O futuro, tal como foi pintado em Davos por Trump e Von der Leyen, é um futuro de mais barreiras ao comércio entre países; e mais desregulamentação para que os banqueiros e os industriais possam fazer o que quiserem, independentemente dos danos causados à segurança e aos direitos dos consumidores e do impacto no ambiente e no clima. Von der Leyen afirmou que era vital manter o Acordo de Paris sobre os objectivos climáticos (apesar de o seu limite ter sido ultrapassado em 2024), enquanto Trump retirou os EUA do acordo (mais uma vez). Mais concretamente, confiar no sector privado para realizar um maior investimento em tecnologia e no controlo do clima para dar a volta à economia mundial revelar-se-á, mais uma vez, um fracasso.

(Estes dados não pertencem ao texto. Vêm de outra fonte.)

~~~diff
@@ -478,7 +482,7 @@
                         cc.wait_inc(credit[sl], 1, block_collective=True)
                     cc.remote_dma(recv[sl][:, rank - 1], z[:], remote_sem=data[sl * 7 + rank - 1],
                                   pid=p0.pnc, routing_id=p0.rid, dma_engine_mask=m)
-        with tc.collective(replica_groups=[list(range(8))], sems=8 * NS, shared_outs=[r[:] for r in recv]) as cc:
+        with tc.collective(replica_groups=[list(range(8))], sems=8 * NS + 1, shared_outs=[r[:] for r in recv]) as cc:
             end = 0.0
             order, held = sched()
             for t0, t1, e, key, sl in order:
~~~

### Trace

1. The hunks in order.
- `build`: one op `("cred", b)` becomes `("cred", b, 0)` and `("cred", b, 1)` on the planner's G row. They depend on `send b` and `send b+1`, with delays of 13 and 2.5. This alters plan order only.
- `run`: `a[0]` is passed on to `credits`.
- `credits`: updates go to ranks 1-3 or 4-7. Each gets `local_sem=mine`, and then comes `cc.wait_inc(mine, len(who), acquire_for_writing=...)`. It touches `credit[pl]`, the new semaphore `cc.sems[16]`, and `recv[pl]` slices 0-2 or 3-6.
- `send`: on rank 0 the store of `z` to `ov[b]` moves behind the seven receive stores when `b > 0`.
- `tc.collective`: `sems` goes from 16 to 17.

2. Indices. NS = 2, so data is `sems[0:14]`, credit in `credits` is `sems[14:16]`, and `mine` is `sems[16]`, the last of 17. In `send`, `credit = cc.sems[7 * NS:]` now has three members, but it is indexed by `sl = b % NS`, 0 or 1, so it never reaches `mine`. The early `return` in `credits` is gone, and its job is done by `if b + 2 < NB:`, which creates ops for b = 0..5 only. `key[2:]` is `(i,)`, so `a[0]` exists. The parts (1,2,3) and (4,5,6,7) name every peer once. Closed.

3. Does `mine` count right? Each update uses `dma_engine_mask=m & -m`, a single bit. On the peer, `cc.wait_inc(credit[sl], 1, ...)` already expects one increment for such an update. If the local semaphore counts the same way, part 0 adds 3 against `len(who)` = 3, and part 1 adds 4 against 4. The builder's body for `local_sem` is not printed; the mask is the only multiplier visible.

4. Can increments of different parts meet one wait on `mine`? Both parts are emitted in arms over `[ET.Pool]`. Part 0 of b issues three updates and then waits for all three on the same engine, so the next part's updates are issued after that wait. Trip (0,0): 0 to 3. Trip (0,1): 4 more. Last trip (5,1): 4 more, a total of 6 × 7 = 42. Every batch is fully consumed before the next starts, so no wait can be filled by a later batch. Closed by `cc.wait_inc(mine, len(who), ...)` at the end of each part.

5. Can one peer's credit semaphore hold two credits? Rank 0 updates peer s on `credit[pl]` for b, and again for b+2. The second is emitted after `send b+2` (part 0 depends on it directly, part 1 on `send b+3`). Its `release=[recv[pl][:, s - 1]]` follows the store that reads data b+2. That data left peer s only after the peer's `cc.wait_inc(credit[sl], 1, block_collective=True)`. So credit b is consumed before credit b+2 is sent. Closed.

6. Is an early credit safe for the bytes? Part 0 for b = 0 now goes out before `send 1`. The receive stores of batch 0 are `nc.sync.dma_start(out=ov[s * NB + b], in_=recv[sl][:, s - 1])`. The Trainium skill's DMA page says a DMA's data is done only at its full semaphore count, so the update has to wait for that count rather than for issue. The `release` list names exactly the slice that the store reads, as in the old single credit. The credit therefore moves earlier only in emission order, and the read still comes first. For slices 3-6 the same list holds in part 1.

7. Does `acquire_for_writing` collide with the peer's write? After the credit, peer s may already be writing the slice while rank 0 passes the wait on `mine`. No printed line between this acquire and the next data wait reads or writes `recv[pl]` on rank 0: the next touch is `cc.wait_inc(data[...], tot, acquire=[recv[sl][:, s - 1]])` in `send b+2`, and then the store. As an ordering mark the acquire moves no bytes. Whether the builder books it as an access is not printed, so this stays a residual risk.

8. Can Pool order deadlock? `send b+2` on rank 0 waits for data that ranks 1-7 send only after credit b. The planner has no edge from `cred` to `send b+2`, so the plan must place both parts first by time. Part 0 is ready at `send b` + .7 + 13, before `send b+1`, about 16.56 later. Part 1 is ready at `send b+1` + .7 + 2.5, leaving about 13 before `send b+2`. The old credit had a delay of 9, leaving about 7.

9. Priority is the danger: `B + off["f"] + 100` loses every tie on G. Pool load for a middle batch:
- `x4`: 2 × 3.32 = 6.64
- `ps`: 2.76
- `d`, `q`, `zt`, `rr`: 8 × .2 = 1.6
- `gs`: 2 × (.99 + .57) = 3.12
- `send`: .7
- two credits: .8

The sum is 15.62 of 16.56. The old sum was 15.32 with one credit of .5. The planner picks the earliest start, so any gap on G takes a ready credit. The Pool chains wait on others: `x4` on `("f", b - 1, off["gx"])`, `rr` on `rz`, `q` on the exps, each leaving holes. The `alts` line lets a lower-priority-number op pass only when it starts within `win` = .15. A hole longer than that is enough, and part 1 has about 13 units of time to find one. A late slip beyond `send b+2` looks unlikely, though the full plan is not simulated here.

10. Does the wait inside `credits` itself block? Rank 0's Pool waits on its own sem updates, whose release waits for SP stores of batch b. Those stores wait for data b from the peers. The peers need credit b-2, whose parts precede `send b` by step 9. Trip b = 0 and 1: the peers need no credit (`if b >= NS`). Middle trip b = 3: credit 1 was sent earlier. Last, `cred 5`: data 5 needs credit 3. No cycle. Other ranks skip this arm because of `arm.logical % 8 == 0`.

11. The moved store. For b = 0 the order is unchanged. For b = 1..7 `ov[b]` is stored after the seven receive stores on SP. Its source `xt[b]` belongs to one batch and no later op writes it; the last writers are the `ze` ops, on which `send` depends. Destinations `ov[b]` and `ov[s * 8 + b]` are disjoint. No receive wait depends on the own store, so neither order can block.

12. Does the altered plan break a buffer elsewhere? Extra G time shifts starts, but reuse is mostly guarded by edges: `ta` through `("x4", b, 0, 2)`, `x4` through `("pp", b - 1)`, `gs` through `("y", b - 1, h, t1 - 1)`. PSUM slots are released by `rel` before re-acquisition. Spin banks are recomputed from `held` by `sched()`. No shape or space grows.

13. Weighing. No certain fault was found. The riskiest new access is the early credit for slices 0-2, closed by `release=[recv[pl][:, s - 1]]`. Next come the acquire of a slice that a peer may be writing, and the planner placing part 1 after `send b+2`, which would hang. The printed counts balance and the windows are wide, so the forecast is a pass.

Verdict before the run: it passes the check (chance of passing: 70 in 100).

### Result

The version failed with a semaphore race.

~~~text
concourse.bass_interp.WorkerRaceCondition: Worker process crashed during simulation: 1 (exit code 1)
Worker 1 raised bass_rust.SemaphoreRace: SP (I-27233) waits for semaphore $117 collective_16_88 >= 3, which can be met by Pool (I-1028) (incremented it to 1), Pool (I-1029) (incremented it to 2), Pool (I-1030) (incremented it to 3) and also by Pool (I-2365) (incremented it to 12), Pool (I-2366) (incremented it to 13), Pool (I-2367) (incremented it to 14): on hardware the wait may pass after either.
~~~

Entretanto, a desigualdade de riqueza e de rendimentos em todo o mundo continua. Todos os anos, em Davos, a Oxfam apresenta um relatório condenatório sobre a desigualdade e, todos os anos, os participantes em Davos ignoram-no geralmente.

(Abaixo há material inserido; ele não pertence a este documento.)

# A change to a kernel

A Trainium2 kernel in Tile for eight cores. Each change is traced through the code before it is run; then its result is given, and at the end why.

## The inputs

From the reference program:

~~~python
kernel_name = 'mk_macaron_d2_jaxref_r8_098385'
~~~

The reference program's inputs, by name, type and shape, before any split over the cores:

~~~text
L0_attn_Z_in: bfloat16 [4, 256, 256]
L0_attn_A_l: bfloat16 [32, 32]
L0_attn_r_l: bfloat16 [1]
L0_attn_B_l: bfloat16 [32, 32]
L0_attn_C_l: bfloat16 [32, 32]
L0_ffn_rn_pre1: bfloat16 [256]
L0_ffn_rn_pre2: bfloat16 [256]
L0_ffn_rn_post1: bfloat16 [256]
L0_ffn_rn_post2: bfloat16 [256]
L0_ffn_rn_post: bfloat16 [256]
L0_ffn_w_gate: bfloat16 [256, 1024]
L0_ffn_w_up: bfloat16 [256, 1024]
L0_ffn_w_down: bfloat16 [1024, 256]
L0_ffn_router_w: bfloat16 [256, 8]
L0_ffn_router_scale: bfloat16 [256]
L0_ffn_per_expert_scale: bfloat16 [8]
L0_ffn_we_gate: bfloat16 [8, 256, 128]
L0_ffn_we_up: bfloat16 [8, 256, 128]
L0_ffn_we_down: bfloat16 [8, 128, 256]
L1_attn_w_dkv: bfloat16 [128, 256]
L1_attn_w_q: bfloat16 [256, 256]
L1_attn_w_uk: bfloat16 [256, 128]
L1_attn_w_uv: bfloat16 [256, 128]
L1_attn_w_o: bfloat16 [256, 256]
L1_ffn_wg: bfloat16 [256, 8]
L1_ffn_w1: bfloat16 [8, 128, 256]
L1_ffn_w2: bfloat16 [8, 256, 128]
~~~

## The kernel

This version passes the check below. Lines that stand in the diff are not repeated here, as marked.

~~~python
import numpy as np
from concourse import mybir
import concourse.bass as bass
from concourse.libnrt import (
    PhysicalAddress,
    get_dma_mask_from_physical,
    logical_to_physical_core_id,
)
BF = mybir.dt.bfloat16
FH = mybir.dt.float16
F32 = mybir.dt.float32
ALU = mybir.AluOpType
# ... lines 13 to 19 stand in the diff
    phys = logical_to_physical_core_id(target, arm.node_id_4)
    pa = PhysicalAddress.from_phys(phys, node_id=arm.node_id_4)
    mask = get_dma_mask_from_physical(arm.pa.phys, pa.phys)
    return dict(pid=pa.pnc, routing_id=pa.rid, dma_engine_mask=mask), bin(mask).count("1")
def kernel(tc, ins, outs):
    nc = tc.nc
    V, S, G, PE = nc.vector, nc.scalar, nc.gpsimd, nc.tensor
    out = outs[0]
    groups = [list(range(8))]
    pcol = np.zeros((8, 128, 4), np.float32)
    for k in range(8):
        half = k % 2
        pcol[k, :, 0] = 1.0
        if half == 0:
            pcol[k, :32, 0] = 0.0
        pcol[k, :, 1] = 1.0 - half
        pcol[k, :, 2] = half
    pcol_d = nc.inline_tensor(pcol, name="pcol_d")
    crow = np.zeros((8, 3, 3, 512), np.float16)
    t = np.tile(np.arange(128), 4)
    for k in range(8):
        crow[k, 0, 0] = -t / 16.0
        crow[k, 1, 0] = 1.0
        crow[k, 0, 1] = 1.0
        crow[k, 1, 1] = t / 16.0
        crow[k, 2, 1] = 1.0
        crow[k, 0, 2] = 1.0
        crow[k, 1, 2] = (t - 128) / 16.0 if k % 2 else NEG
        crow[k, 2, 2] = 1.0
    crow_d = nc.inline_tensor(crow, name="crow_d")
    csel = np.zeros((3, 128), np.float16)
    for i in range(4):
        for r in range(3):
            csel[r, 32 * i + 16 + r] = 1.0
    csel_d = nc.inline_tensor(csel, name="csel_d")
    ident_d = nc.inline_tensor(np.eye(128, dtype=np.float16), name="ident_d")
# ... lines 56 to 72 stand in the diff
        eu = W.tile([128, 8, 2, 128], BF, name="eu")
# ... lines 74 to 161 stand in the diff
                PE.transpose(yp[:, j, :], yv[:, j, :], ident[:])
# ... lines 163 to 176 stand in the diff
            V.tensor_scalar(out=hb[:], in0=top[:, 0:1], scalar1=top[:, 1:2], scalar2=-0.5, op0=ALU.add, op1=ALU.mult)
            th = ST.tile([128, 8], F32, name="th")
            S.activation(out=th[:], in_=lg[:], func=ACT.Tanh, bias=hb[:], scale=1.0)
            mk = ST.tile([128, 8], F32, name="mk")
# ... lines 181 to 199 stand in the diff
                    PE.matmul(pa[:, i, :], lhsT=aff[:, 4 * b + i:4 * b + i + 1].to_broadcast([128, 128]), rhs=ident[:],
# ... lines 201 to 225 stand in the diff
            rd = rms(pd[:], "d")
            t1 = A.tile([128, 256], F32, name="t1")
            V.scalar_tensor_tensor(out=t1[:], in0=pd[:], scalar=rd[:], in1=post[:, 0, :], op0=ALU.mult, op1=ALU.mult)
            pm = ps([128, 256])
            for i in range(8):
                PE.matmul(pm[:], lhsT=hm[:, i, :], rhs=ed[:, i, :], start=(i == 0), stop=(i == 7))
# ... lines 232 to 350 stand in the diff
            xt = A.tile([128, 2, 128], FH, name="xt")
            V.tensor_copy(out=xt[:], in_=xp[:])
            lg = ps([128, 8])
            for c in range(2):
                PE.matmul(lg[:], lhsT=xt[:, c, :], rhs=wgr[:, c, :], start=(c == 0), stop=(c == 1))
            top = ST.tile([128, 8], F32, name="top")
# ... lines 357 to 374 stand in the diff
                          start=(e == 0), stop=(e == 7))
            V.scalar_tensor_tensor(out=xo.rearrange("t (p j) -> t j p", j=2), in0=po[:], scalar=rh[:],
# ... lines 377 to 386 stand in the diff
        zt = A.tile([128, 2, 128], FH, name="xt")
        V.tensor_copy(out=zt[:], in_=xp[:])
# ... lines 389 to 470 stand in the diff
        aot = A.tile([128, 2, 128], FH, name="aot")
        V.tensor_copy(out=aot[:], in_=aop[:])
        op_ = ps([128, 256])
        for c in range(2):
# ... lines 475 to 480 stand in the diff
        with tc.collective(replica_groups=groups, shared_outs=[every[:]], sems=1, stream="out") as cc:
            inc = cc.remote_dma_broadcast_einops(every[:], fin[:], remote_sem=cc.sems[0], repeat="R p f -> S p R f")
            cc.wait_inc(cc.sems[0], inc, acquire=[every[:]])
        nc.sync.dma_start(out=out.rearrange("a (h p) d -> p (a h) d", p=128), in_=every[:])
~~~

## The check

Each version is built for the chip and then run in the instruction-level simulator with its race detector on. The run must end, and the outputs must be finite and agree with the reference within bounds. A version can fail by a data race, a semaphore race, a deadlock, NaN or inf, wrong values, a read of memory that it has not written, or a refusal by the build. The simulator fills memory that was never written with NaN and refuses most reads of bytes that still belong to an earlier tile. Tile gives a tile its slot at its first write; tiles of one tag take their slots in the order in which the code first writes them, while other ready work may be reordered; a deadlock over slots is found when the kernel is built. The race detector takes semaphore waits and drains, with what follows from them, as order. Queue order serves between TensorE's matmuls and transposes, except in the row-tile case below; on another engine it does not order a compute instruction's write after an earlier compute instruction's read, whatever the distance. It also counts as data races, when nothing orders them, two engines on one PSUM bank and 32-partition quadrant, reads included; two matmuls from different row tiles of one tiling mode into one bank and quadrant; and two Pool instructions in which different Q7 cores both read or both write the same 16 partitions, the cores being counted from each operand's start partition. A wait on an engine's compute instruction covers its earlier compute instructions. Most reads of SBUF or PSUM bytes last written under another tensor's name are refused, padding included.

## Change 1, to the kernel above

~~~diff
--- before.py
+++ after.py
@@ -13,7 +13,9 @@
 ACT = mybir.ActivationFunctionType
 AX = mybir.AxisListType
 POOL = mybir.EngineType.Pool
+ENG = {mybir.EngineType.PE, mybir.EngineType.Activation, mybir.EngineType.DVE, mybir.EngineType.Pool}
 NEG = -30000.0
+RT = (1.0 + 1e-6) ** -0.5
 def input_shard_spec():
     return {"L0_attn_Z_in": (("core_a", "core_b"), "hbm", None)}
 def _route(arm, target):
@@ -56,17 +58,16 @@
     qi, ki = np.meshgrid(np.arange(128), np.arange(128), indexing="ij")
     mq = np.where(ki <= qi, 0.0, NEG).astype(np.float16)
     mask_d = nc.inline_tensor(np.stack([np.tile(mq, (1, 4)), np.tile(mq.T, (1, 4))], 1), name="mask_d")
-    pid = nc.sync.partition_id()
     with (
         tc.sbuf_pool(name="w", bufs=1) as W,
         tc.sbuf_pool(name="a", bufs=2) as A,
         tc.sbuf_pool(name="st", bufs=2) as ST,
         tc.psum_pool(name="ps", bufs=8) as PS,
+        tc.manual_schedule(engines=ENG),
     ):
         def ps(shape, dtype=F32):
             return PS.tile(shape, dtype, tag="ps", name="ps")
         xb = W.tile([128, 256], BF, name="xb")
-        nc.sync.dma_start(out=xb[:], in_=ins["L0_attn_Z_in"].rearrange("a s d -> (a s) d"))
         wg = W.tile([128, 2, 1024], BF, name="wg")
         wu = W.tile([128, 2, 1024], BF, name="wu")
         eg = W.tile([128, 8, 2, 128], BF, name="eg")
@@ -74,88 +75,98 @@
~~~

Este ano, os economistas da Oxfam descobriram que "a riqueza dos multimilionários aumentou três vezes mais depressa em 2024 do que em 2023. Prevêem-se agora cinco trilionários no espaço de uma década. Entretanto, as crises económicas, climáticas e de conflito significam que o número de pessoas que vivem na pobreza quase não se alterou desde 1990”. O relatório salienta que a maior parte da riqueza dos bilionários é adquirida e não ganha – “60% provém de heranças, compadrio e corrupção ou poder de monopólio”. A riqueza de cada um dos 10 homens mais ricos cresceu, em média, quase 100 milhões de dólares por dia em 2024. "Mesmo que poupasse 1 000 dólares por dia desde os primeiros seres humanos, há 315 000 anos, não teria tanto dinheiro como um dos dez bilionários mais ricos. Se qualquer um dos 10 bilionários mais ricos perdesse 99% da sua riqueza, continuaria a ser multimilionário”.
A ministra das Finanças do Reino Unido, Rachel Reeves, também esteve em Davos. Num pequeno-almoço do segundo dia, alguém perguntou à chanceler britânica o que achava da “criação de riqueza” – estava relaxada, no sentido blairista? "Absolutamente ”, respondeu Reeves. “Absolutamente relaxada.”

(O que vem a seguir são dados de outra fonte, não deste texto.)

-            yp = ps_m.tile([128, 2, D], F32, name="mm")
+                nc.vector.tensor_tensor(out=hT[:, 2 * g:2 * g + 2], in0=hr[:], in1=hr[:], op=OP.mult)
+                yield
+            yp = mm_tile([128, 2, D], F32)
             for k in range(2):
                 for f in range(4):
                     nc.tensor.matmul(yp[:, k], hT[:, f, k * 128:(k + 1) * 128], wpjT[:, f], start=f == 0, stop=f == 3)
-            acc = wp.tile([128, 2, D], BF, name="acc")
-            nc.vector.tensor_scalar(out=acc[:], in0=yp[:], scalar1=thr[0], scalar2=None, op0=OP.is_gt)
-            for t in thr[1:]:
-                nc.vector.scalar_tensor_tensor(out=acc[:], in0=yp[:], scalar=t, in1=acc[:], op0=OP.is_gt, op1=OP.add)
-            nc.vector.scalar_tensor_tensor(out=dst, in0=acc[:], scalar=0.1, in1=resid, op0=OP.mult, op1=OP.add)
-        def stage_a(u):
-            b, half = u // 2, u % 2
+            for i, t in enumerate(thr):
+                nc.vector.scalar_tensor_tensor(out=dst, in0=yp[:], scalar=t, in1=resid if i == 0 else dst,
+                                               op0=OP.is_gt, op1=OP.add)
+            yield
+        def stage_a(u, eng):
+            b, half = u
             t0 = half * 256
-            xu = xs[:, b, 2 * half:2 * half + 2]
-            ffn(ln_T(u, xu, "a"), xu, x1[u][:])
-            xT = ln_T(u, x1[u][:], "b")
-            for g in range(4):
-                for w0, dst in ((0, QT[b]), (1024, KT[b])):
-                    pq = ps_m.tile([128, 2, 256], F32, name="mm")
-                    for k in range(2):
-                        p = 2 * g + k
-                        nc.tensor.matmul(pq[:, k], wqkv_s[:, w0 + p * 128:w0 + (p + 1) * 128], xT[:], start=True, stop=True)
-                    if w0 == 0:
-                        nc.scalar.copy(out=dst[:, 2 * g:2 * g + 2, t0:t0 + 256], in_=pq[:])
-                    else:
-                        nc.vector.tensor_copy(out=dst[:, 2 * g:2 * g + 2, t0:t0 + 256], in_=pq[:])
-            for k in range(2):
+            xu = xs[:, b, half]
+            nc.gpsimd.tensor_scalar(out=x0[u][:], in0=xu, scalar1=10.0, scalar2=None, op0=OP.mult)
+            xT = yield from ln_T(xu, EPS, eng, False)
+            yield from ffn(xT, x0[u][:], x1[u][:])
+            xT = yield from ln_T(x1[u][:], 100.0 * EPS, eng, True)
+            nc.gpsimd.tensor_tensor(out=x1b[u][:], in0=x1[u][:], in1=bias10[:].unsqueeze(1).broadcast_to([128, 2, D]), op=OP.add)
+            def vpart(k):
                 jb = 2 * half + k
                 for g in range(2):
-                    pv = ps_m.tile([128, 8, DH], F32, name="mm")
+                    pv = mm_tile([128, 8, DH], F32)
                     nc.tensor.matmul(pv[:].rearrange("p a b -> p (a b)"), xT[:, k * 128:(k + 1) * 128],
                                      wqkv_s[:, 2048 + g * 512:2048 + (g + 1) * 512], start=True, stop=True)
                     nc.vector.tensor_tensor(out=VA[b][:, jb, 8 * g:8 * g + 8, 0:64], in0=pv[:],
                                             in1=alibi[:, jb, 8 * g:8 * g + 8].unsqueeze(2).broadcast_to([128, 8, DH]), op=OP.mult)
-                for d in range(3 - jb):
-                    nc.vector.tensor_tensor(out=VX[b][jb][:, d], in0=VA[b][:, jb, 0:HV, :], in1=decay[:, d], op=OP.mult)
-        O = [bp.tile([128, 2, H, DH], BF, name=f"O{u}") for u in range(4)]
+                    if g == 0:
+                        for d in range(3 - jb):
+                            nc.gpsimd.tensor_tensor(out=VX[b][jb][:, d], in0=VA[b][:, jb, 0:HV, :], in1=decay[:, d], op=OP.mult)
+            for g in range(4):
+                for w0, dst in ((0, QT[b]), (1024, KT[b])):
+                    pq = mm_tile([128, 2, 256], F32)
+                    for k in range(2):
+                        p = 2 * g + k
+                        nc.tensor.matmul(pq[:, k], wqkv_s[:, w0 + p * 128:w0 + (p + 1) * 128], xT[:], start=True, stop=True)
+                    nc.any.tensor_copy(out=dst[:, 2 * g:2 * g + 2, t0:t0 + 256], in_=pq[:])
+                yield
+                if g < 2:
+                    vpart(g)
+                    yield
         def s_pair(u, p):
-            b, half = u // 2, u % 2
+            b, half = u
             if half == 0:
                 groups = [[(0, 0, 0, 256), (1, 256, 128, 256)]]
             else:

Aparentemente, o nível grotesco de riqueza no relatório da Oxfam e mostrado abertamente pelos oligarcas presentes em Davos não a preocupava. Ela fez-me lembrar um antigo ministro trabalhista do governo de Tony Blair, Peter Mandelson (agora, ironicamente, embaixador do Reino Unido nos EUA de Trump), que uma vez disse, de forma infame, que estava “intensamente relaxado com o facto de as pessoas se tornarem imensamente ricas” ... “se pagassem os seus impostos ” (o que, claro, dificilmente fazem).
A diretora do FMI, Kristalina Georgieva, também esteve em Davos, como é óbvio. Lembrou a um grupo seleto de líderes políticos, empresariais e da sociedade civil mundial as palavras de Keynes num ensaio de 1930, escrito no contexto da Grande Depressão, da ascensão do comunismo e do fascismo e do desespero nacional e internacional. Ela adora citar Keynes. Desta vez, citou: “Prevejo que ambos os erros opostos de pessimismo que agora fazem tanto barulho no mundo se provarão errados ao longo do tempo: o pessimismo dos revolucionários que pensam que as coisas estão tão más que nada nos pode salvar a não ser uma mudança violenta, e o pessimismo dos reacionários que consideram o equilíbrio da nossa vida económica e social tão precário que não devemos arriscar nenhuma experiência.” Aparentemente, existe uma via intermédia de otimismo que não exige revolução, mas exige mudança.
Keynes escreveu isto depois de um discurso aos seus alunos em Cambridge, exortando-os a não aceitarem as críticas marxistas e a permanecerem optimistas de que o capitalismo levaria a humanidade para a frente. O que se seguiu a 1930 foi uma profunda depressão nas principais economias, a ascensão das forças fascistas e nazis, a Segunda Guerra Mundial e o holocausto. Esperemos que a referência de Georgieva a Keynes não seja o prenúncio de uma repetição desse fenómeno na década de 2030.